Он не стал звонить ей по телефону, а вбежав в подъезд, сразу же бросился к лифту. На седьмом этаже лифт остановился. Синеглазов расстегнул молнию на. джинсах и большим пальцем вдавил кнопку звонка.
– Кто там? – послышался голос Анжелы.
– Открывай быстрее! – выкрикнул Григорий.

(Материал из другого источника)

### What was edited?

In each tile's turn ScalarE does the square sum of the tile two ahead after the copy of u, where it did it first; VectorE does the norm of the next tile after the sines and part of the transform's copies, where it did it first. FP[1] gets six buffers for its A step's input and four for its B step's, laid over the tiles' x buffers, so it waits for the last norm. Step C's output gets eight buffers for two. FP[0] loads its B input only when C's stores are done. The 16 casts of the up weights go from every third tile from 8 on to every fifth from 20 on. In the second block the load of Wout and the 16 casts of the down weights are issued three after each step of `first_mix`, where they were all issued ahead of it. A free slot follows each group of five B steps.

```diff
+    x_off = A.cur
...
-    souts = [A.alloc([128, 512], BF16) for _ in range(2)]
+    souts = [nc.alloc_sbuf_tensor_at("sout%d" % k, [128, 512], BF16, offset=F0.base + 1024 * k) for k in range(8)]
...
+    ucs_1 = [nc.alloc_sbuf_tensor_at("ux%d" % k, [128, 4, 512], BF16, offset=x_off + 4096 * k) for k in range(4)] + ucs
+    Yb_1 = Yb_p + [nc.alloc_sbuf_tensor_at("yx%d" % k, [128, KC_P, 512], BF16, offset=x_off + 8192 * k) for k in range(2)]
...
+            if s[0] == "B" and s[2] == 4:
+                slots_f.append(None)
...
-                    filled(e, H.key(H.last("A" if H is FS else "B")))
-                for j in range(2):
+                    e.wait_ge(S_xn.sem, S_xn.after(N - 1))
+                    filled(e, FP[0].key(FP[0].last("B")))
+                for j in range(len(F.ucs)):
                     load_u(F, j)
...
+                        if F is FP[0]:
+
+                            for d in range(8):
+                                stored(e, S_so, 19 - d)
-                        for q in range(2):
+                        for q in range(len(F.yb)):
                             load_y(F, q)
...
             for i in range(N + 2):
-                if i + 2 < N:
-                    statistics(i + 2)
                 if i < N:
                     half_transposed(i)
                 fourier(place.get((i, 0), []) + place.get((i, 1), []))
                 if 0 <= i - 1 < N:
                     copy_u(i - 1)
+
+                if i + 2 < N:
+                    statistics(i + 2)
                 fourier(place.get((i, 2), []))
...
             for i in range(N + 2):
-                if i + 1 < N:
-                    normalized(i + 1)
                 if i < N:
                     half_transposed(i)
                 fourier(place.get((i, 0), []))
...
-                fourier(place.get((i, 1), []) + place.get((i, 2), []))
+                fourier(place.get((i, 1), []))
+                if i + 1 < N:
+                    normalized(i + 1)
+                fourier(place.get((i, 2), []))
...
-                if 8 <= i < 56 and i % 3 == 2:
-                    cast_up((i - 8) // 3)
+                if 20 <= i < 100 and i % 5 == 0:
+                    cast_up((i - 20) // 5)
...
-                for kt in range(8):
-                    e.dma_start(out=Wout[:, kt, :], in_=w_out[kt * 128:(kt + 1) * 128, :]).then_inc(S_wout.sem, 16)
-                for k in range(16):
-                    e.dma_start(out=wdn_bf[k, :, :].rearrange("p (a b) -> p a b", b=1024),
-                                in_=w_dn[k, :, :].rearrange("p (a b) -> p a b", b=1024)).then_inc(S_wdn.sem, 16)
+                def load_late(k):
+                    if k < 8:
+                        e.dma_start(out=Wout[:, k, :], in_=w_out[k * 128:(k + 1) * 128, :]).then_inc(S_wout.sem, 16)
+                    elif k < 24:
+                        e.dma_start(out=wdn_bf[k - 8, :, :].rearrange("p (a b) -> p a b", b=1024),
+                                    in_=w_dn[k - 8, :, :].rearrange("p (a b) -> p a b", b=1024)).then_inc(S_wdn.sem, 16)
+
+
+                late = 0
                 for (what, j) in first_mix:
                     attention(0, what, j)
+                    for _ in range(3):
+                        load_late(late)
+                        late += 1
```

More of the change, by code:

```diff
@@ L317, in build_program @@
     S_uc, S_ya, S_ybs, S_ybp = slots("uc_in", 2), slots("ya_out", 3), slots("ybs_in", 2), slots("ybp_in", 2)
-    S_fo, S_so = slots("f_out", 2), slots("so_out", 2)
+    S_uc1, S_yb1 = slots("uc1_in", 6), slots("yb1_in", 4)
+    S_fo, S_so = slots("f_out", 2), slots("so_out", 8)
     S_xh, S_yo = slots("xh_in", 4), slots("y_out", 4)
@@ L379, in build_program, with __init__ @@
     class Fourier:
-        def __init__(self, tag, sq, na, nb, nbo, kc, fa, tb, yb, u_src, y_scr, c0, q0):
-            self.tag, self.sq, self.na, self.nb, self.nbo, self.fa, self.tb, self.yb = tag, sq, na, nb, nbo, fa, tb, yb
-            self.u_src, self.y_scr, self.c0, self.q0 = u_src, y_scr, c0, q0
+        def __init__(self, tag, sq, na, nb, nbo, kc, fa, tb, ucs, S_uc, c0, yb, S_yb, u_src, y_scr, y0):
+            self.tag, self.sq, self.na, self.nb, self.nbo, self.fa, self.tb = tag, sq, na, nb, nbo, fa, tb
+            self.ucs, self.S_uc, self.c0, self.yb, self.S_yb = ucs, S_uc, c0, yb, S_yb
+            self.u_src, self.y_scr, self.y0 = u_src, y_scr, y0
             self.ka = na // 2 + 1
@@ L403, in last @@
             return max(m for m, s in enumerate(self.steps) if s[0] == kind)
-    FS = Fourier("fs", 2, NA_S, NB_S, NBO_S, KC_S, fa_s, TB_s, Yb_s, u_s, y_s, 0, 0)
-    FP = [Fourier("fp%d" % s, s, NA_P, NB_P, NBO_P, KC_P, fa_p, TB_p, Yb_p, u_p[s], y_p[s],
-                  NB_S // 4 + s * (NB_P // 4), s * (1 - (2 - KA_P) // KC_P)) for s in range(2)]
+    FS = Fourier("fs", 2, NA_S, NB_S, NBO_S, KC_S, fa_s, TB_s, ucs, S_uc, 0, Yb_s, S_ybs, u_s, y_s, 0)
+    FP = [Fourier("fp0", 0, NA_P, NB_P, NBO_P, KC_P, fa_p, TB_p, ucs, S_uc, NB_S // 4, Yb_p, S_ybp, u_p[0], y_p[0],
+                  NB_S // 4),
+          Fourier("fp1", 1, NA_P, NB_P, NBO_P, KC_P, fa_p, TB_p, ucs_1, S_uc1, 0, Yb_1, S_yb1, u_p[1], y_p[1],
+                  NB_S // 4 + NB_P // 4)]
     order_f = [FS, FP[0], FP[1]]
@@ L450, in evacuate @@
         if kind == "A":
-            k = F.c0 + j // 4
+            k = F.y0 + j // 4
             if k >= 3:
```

– Это ты? – удивленно и чуть испуганно сказала Анжела, сбрасывая дверную цепочку.
– Я, я…
Плащ упал на пол прямо в прихожей. Ногой Григорий захлопнул дверь и, услышав щелчок сработавшего замка, бросился на Анжелу, срывая с нее шелковый халат.
– Ты что?! С ума сошел?! – кричала женщина и безуспешно пыталась вырваться. – Мне нельзя! Нельзя!
– Можно! – рявкнул Синеглазов, валя ее на пол. Он был весь перепачкан кровью. Анжела лежала безропотно, без движения. По ее щекам катились слезы – от страха и омерзения.
А Синеглазов склонился над ней и своим испачканным в крови членом водил по ее лицу.
– Ну, хватит, Григорий. Ты что, совсем спятил?
– Мне очень хорошо, – выдохнул мужчина, завалившись на бок. – А теперь – пока.